Double hit inhibition mechanism of 1. Compound 1 intercepts the ordered-essential activation mechanism of SAMHD1 by binding to the A2 activator site in a nonproductive manner that cannot lead to tetramer formation (Ki = 50 μM). In addition, 1 binds to the catalytic site and competitively inhibits substrate binding. Binding of the GTP activator to the A1 site is required to assemble dimers and to form the A2 site. The scheme also depicts the previously determined mechanistic feature where SAMHD1 turns over without release of bound activator nucleotides (brackets).

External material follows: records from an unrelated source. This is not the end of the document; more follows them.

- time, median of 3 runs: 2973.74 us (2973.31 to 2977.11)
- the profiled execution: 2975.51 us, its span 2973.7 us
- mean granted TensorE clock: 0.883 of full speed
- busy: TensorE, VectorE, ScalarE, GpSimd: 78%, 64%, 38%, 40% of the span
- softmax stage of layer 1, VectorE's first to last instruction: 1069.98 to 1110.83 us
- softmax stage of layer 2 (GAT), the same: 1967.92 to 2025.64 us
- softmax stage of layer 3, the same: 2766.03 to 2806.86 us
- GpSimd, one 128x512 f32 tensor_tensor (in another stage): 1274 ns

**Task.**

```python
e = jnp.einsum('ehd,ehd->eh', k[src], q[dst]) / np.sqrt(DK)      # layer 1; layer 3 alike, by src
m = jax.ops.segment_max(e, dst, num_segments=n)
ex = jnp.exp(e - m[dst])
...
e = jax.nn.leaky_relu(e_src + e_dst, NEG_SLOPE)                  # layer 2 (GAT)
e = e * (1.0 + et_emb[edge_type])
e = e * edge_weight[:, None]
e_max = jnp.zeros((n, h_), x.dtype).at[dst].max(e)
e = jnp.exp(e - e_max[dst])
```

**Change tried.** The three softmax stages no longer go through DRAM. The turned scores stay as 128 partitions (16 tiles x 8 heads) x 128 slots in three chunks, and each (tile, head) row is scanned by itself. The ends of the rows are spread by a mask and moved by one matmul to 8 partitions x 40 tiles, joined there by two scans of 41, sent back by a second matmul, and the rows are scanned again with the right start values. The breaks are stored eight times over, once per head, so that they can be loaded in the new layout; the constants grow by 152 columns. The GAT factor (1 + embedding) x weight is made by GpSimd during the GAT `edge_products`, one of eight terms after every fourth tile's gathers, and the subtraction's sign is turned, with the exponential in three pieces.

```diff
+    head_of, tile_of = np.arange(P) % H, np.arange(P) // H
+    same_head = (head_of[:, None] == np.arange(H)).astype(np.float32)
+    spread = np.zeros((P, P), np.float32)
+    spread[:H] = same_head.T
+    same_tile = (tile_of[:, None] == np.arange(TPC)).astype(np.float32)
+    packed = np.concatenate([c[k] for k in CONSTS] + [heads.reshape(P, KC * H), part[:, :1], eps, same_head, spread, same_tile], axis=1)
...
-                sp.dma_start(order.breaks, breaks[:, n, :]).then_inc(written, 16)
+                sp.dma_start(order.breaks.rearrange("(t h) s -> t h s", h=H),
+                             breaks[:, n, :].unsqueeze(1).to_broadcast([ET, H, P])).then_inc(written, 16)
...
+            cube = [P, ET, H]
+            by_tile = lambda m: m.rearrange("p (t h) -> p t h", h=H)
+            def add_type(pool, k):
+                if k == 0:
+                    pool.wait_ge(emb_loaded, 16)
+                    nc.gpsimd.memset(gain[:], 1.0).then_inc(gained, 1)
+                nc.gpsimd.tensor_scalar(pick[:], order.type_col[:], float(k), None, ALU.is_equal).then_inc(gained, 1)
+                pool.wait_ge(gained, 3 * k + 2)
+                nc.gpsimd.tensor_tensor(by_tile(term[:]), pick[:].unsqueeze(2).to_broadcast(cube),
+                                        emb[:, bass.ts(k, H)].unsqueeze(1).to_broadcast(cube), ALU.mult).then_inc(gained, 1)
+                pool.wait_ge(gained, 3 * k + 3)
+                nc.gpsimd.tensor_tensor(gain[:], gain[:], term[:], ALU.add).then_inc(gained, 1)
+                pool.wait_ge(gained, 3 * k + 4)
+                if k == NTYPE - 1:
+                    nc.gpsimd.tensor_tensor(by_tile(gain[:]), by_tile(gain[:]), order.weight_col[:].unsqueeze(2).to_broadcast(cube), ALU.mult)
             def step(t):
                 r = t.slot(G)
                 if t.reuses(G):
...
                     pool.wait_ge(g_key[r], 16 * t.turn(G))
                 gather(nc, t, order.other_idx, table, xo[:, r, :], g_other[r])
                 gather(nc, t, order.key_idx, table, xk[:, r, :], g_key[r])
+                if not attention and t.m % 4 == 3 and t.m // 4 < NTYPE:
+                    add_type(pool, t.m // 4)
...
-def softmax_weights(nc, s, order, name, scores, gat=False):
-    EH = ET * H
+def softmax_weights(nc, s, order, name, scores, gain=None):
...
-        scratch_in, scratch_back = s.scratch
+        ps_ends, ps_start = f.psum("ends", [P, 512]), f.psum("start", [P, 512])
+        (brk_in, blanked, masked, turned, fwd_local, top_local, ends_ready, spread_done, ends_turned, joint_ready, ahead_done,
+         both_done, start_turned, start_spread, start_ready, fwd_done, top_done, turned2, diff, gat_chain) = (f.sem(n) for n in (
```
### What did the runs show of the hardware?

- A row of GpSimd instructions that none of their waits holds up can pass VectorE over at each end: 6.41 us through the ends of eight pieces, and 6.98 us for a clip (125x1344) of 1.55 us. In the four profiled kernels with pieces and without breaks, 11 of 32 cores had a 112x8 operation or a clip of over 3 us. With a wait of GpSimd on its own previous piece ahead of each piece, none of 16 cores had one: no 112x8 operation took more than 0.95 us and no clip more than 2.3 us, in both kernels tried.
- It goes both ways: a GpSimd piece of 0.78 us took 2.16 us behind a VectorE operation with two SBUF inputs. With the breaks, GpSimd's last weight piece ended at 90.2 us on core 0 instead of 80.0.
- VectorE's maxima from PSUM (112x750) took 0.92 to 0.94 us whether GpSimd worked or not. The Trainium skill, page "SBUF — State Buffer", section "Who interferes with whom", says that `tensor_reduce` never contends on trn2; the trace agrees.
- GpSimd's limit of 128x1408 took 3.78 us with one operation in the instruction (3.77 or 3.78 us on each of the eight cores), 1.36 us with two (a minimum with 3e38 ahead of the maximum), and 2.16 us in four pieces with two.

These findings reveal an unexpected diversity of inhibition mechanisms for dNTP analogues of SAMHD1. While the slow substrate and inhibitor dGTPαS occupies all activator and substrate sites of SAMHD1 and induces tetramerization (Figure S4),[6,8]1 interferes with the ordered activation mechanism and prevents tetramerization. The antithetical inhibitory mechanisms of these two analogues and the multiple ligand binding pockets on SAMHD1 indicate that this enzyme is highly amenable to rational design of inhibitors and activators that could modulate its activity in cells. Such ligands could have research or therapeutic utility given the emerging role of SAMHD1 in autoimmune and chronic inflammatory diseases[20] and its established role in restricting viral infection of antigen-presenting cells.[21]